It is very well done, the action arising naturally from out of the texture of the book, which captures the claustrophobic atmosphere of the war years; where an individual’s privacy was compromised, as we have seen.   It was a time when there was a change in the nature of personal space.  A shift away from a private to a public world that had suddenly become crammed with people – the pubs and cinemas in this book are full to overflowing.  So many men and women, and who mostly strangers to each other are from all the social classes.  It was a socially promiscuous period.  This can create a sense of claustrophobia, of which the dining room is both a fact and a symbol.  It is an atmosphere that will oppress some but enliven others.  Vicki grows wild in such an environment, thriving on this looser, more intense, “hotter” kind of society; where the barriers that protect people have become weaker and more transparent.  How much easier to break them down!  Because the convivial instincts of collective life pushes against them so powerfully…  We hear them splinter and crack, and see them collapse onto the ground as the crowd rushes past...  It was a time when it was not so easy to be on your own, to maintain the usual decencies, and keep up the individual freedoms.  The pubs are always full, and even the women are drinking.  Life has become richer, more exciting, and the old risks no longer seem risks at all; while those Americans are very attractive and so direct; believing that lips exist to be kissed and thighs squeezed and stroked….

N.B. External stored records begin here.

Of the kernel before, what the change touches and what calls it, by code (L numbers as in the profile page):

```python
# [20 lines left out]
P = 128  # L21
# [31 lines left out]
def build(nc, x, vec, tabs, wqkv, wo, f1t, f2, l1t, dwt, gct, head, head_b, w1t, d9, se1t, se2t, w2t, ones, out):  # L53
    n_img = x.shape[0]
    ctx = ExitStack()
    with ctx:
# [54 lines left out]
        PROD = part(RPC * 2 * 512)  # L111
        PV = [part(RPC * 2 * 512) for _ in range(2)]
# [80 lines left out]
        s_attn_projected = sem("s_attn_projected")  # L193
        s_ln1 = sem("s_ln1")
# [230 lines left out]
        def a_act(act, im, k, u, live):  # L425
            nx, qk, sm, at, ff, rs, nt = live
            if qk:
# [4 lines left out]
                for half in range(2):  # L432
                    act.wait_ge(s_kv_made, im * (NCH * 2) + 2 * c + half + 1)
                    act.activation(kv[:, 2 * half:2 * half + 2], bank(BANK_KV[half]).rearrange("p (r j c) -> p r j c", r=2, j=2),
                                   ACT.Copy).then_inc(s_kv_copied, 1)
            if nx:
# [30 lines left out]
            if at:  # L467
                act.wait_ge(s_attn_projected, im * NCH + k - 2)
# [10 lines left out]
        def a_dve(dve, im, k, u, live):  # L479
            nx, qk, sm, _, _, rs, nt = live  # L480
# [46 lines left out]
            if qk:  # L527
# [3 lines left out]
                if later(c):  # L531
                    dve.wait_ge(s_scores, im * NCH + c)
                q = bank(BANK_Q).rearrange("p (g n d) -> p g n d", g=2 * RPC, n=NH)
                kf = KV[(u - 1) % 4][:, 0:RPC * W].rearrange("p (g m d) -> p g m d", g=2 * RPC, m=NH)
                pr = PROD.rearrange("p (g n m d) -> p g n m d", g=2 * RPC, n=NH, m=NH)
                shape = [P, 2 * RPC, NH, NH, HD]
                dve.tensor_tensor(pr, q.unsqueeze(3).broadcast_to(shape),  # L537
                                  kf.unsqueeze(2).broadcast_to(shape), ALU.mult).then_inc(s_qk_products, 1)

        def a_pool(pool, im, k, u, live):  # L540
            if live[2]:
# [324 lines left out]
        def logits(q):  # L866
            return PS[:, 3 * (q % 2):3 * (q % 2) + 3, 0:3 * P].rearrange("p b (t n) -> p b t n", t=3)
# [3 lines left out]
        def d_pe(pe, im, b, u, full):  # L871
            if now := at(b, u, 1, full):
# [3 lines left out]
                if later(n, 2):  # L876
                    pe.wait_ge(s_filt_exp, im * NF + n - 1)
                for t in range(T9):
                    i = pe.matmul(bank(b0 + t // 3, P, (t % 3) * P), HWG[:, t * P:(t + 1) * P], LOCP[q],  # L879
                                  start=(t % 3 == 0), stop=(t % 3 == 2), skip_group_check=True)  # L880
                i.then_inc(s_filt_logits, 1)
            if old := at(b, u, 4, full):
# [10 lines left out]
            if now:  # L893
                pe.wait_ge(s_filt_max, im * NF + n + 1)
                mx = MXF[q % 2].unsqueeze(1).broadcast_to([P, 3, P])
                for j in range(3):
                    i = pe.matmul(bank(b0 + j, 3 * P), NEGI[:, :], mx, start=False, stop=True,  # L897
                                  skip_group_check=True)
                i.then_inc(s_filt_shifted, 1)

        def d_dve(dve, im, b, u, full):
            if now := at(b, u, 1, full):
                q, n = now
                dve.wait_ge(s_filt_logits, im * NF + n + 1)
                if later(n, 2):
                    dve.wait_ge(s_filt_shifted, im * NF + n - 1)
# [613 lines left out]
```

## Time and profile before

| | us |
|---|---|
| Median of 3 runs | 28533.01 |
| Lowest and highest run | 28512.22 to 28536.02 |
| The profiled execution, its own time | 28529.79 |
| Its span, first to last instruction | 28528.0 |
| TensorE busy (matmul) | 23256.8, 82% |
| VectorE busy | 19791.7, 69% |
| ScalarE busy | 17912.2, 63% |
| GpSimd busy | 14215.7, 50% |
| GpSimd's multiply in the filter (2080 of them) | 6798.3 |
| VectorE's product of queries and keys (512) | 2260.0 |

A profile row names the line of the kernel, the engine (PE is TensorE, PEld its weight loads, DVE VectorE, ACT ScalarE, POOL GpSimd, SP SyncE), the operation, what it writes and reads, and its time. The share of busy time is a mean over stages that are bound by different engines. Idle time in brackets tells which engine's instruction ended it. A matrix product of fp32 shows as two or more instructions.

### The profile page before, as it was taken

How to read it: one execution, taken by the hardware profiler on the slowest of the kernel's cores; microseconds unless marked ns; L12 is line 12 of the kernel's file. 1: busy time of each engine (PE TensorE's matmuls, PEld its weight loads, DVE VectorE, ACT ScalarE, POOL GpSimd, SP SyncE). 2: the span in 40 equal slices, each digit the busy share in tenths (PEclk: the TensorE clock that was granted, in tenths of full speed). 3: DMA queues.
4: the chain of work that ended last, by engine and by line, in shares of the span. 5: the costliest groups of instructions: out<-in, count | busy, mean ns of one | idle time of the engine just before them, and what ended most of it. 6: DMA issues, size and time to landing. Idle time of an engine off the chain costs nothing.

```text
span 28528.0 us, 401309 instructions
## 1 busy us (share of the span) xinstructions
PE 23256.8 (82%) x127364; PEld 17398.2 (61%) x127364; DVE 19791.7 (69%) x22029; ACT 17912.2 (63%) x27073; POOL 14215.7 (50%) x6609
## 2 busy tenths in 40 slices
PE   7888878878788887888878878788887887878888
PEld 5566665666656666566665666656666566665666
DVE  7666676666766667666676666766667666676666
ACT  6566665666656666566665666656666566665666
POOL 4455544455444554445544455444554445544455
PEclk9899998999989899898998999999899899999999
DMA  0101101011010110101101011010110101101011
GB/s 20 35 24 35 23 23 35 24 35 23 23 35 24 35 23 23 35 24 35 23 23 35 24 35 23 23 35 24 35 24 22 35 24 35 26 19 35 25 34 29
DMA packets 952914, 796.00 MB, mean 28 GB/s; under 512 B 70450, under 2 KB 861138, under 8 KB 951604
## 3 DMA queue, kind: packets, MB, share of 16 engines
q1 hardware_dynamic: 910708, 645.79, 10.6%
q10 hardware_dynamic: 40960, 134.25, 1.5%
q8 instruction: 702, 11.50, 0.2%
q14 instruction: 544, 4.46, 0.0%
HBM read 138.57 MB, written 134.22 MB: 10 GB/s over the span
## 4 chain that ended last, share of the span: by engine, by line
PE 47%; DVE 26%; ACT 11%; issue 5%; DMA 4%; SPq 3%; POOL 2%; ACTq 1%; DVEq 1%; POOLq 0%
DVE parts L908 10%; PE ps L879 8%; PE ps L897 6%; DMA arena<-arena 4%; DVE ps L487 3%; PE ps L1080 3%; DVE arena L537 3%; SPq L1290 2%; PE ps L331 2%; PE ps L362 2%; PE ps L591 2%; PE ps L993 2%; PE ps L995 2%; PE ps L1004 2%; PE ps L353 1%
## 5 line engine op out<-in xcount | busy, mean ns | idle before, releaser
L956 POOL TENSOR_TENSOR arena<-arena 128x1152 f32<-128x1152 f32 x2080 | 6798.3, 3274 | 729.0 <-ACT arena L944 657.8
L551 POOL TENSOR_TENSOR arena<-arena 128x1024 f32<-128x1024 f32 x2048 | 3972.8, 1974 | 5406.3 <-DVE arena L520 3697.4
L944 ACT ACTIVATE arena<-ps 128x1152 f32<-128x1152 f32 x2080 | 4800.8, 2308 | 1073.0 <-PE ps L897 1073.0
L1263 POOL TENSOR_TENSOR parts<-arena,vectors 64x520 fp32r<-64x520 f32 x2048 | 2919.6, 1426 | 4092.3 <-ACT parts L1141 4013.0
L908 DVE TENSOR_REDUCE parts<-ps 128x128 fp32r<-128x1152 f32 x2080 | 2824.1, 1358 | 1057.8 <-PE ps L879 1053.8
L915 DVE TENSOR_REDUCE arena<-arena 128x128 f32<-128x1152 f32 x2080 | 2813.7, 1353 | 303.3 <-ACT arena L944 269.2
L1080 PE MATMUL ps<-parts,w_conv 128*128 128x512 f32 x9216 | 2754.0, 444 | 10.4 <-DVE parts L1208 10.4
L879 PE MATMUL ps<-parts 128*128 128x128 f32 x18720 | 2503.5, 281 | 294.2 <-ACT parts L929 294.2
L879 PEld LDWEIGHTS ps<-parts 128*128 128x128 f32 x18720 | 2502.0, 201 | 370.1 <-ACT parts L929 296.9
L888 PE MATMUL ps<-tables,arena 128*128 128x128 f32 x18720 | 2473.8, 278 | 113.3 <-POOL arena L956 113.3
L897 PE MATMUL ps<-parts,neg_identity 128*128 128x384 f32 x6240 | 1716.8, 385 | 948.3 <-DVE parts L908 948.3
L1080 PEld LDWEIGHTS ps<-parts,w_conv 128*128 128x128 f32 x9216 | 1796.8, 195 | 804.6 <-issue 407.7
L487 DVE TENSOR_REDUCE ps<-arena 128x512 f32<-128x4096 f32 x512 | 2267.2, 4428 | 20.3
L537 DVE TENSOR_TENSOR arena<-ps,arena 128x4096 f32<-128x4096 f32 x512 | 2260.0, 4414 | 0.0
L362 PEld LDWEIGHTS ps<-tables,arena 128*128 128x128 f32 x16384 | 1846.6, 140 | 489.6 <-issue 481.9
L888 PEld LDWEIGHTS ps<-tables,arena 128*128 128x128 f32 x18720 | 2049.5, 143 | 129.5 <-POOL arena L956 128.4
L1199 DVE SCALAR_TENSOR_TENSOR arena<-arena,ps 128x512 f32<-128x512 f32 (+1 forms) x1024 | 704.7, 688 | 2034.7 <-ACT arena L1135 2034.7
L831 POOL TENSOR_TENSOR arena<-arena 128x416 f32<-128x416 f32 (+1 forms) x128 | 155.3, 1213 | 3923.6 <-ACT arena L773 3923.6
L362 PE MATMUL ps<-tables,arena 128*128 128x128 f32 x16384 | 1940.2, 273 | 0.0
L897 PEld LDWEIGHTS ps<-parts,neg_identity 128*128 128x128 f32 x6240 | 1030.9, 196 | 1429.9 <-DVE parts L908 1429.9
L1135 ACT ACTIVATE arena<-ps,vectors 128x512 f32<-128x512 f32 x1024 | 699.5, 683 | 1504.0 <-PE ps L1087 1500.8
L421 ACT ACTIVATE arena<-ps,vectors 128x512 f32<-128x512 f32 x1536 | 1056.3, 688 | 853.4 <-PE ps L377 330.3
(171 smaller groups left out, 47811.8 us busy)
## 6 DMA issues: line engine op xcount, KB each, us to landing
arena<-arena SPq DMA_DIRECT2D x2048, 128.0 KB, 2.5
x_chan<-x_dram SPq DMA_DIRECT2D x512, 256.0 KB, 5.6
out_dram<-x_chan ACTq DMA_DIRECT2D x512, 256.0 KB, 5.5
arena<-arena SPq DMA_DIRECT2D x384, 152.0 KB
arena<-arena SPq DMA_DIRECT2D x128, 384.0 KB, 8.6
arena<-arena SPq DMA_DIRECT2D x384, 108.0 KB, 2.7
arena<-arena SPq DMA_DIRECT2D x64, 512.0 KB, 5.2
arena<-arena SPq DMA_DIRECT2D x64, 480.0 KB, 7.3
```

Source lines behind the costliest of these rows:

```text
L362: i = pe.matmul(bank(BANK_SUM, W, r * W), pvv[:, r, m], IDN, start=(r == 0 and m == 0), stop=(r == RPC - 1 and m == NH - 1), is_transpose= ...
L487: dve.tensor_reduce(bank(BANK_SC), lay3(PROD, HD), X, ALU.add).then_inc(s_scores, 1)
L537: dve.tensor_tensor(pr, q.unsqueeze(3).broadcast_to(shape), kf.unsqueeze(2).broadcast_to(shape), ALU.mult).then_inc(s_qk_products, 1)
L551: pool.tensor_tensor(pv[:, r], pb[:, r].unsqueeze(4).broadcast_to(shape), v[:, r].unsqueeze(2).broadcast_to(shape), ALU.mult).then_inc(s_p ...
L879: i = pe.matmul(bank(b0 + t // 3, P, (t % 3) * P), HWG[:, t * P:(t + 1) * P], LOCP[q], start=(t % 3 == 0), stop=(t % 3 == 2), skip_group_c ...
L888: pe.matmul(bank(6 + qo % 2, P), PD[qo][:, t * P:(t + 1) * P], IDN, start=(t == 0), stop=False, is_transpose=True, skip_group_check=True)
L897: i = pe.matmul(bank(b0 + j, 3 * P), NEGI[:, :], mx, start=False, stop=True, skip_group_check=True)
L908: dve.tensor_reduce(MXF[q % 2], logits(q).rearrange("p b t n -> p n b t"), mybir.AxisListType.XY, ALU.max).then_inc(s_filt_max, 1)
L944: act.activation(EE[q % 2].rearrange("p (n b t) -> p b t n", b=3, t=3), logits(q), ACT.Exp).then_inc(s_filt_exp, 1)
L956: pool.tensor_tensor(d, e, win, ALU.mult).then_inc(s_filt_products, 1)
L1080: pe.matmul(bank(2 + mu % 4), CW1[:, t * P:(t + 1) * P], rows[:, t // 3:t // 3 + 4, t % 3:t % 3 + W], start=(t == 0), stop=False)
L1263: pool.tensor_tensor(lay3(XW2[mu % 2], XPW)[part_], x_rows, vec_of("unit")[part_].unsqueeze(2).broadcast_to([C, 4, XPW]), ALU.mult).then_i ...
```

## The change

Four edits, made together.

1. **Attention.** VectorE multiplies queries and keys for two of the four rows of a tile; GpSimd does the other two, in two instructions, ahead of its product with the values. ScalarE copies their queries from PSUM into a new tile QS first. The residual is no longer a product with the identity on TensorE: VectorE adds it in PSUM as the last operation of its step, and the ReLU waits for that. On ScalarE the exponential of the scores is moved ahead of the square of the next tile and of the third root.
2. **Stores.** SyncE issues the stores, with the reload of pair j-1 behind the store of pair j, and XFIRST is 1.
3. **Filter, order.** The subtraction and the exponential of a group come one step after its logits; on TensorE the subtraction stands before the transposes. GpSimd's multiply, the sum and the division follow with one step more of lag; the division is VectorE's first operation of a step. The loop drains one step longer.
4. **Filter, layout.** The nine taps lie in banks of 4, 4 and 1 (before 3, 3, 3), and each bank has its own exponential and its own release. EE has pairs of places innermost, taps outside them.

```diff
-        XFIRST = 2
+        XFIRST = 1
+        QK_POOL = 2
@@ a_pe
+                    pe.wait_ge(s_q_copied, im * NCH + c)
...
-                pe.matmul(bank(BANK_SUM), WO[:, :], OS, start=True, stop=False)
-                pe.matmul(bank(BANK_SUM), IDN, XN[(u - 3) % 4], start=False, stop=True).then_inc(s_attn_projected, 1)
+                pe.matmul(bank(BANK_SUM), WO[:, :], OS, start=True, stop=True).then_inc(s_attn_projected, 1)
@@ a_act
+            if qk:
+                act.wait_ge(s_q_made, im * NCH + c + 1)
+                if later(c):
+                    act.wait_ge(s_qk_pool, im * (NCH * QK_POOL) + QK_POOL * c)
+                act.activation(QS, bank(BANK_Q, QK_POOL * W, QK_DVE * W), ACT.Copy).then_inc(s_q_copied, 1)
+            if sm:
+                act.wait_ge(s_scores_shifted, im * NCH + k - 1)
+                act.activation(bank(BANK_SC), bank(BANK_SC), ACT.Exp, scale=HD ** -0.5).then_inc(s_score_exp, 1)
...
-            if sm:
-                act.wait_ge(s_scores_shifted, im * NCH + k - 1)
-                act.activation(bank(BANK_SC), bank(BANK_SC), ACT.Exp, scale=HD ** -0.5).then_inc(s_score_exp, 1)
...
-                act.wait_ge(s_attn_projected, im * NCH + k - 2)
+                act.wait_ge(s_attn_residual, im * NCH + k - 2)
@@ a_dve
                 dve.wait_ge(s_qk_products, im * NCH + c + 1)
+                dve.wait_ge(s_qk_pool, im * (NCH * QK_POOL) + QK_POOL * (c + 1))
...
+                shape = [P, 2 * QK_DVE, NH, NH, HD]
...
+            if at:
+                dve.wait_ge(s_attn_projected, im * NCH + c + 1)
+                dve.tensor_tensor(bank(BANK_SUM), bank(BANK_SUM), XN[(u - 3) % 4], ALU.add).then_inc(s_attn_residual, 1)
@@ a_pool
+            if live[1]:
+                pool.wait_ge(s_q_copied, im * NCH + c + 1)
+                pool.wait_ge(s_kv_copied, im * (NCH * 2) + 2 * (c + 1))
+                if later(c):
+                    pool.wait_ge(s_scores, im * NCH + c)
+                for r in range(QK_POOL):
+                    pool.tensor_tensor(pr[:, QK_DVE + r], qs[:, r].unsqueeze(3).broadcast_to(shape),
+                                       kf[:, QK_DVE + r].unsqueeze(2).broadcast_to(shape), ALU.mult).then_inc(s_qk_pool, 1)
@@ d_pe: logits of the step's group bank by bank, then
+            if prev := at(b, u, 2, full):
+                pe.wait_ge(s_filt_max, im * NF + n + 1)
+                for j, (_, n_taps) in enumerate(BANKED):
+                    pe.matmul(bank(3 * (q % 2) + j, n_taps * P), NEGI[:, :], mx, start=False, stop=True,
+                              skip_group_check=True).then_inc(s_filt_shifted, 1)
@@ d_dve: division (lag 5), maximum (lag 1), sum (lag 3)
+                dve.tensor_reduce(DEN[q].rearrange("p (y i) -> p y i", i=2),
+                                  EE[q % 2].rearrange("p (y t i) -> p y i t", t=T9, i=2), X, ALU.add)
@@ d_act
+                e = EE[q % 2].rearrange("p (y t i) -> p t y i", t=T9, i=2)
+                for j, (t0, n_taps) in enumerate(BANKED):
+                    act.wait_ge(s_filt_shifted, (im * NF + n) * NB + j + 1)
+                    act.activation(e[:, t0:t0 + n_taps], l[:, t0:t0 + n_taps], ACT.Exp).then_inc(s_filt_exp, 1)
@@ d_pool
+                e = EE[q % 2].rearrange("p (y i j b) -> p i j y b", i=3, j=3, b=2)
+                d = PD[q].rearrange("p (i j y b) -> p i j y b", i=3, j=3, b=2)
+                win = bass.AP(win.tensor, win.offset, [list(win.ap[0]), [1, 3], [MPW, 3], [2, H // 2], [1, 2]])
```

Miss Roach prefers a cooler climate.  However, she is not strong enough to resist the pressure of her surroundings; the reason why she goes out with an American soldier.  She has to adapt, and then she finds she likes it, although of course she has misgivings – thus her boyfriend’s “inconsequence”.  Enid can only go so far.  She is not a Vicki Kugelmann who can surrender herself entirely to this wartime world.  She lacks her shameless promiscuity; Vicki’s desire for them to share the American lieutenant a curious metaphor for this communal life.  Enid retains her own pre-war code of honour, which although arising in her weakness also protects it.  Miss Roach is too weak to rule the Rosamund Tea Rooms but her morality is strong enough to sustain her peace time persona; thus her resistance to Mr Thwaites.  The old Enid will not be destroyed!  And so she aggressively confronts Vicki Kugelmann when she believes she has gone too far.  The references to Nazi Germany in the following passage feels like a defence against a sort of linguistic invasion, and which stands in for the eroticism that Vicki is forcing into Edith’s consciousness. 

“Yes,” said Mr. Thwaites, summing up.  “A complicated world we live in, my masters.”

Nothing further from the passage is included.